Genetic lipodystrophy syndromes are extremely rare, orphan diseases with overall estimated
prevalence of less than 2,000 in the United States. These rare disorders characterized by
selective loss of adipose tissue and predisposition to insulin resistance and its metabolic
complications diabetes, dyslipidemia and hepatic steatosis. Due to these metabolic problems,
atherosclerotic vascular disease, recurrent episodes of acute pancreatitis, cirrhosis and
other morbidities complicate the lives of these patients.

In the last few years, several genes for CGL (AGPAT2, BSCL2, CAV1 and PTRF); FPL (LMNA,
PPARG, AKT2, CIDEC, LIPE, PLIN1, PCYT1A and ADRA2A); MAD (LMNA and ZMPSTE24); APS (LMNA);
autoinflammatory (PSMB8); NPS (FBN1, CAV1); SHORT syndrome (PIK3R1); and MDP syndrome (POLD1)
have been identified. However, there is paucity of information about the natural history of
these rare syndromes, especially genotype-specific causes of morbidity and mortality.

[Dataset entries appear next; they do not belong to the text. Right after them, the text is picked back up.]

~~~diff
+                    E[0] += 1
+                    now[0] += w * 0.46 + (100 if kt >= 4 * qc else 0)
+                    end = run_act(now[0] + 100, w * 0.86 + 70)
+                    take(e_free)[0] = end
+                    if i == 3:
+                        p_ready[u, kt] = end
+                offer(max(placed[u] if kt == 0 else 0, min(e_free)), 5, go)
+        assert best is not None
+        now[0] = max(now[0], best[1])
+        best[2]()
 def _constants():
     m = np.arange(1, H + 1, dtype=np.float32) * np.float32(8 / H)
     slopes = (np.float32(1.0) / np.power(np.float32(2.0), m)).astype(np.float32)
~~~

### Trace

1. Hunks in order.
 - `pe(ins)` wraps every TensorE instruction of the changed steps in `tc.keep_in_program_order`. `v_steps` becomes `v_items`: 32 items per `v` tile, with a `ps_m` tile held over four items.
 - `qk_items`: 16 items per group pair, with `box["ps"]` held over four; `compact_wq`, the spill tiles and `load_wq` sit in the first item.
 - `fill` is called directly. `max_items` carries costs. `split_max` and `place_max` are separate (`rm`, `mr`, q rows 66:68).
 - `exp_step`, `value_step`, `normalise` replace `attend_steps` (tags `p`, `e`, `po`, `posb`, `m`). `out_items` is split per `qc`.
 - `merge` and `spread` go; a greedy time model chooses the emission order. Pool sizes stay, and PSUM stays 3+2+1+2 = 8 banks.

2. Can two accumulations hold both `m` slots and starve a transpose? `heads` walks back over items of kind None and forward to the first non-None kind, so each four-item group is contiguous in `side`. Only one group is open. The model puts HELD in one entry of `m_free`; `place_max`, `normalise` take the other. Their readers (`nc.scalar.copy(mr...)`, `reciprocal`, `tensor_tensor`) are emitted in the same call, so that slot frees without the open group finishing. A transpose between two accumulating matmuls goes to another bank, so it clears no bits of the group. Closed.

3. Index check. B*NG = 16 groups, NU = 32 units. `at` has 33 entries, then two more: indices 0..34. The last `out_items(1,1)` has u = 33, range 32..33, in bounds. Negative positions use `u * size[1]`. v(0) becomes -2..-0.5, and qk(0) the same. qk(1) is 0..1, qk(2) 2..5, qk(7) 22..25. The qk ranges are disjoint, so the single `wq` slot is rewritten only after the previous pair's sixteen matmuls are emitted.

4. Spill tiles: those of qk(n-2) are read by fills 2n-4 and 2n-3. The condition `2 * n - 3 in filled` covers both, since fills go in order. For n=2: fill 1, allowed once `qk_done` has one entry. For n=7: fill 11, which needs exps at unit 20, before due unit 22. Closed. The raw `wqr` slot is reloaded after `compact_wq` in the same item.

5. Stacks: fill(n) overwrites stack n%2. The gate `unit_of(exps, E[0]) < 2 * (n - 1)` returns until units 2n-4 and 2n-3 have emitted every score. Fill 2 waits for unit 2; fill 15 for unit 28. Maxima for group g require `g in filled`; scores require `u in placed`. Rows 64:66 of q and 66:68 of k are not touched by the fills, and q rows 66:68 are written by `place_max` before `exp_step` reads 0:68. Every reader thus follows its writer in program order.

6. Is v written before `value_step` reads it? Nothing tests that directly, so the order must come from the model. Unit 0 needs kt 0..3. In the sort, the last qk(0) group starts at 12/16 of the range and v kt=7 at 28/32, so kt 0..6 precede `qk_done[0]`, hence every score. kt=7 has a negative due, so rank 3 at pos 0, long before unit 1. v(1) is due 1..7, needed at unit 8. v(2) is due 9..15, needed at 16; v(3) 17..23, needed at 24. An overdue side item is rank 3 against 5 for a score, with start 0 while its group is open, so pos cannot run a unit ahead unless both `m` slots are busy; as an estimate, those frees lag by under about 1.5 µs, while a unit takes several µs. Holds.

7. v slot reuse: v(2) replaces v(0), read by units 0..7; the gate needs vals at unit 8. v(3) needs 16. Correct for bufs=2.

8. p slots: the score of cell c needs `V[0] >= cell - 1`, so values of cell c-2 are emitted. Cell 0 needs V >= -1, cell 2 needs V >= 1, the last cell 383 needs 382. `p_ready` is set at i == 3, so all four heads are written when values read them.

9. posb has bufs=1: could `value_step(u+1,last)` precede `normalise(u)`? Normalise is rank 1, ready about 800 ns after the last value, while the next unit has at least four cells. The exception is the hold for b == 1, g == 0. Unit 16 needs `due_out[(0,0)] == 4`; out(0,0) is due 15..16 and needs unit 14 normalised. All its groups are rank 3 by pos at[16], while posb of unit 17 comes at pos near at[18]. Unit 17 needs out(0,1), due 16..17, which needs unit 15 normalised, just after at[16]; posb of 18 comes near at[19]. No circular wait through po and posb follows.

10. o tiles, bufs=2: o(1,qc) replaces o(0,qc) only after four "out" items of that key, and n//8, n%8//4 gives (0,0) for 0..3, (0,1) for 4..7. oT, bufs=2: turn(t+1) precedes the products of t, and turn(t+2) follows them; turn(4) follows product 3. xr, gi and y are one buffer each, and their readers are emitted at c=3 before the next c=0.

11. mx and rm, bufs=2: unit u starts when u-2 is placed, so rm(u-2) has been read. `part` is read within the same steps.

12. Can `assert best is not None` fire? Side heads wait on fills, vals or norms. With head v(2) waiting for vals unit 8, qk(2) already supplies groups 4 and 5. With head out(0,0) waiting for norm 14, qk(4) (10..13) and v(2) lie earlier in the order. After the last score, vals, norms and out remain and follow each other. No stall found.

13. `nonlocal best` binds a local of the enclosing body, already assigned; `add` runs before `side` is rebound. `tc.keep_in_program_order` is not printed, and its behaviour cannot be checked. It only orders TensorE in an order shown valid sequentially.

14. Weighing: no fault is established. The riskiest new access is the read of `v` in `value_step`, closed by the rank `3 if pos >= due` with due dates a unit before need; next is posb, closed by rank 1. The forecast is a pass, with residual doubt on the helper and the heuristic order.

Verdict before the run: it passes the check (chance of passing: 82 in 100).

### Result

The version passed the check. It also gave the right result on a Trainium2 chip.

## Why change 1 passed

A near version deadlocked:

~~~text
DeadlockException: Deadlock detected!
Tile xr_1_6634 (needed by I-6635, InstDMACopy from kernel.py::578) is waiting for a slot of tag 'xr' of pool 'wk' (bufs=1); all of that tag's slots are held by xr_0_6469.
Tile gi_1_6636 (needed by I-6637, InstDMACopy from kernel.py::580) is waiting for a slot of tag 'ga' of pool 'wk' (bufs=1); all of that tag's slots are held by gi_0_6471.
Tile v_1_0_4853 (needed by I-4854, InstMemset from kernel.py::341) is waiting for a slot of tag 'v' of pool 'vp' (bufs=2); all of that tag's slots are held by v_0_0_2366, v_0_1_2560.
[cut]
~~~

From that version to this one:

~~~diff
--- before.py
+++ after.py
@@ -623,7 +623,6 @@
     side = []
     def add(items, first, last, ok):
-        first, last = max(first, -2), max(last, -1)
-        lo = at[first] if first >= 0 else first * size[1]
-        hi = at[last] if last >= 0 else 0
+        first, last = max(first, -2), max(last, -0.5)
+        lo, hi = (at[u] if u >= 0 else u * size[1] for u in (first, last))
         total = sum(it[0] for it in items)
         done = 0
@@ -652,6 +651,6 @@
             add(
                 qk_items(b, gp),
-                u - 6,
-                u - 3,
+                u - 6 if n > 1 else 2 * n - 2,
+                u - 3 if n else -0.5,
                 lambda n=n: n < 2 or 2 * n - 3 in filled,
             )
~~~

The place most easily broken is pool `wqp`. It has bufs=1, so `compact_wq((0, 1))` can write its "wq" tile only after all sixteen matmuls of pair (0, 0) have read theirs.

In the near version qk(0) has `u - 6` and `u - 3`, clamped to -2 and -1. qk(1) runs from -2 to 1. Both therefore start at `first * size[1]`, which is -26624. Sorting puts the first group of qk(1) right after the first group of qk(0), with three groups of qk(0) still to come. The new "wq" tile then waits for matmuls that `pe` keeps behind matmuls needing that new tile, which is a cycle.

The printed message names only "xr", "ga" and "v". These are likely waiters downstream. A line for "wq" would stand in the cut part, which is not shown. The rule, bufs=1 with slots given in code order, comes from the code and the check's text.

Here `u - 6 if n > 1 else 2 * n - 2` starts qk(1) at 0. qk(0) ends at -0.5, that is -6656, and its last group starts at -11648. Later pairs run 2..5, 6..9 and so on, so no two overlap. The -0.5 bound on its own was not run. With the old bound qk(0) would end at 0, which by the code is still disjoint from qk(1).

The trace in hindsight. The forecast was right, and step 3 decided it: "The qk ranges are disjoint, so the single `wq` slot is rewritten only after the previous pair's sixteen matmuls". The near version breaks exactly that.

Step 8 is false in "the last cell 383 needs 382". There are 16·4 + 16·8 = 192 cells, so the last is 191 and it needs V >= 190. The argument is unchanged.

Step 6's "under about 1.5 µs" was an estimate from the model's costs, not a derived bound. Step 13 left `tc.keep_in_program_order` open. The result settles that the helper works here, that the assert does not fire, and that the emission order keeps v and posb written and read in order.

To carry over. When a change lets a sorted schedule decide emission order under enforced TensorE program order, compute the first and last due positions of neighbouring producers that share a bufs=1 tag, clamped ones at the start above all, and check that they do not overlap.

To overcome the problems outlined above, this multicenter, collaborative, prospective,
observational natural history cohort study will be conducted on approximately 500 patients
with genetic lipodystrophy syndromes. Patients will be assessed on a yearly basis for
approximately 4 years to collect robust clinical, metabolic, morbidity and mortality data.
Medical history and patient questionnaires will be completed on a yearly basis by patients
registered in the study. Clinical data such as vitals, laboratory results and anthropometric
measurements will also be collected from patients' medical records if available.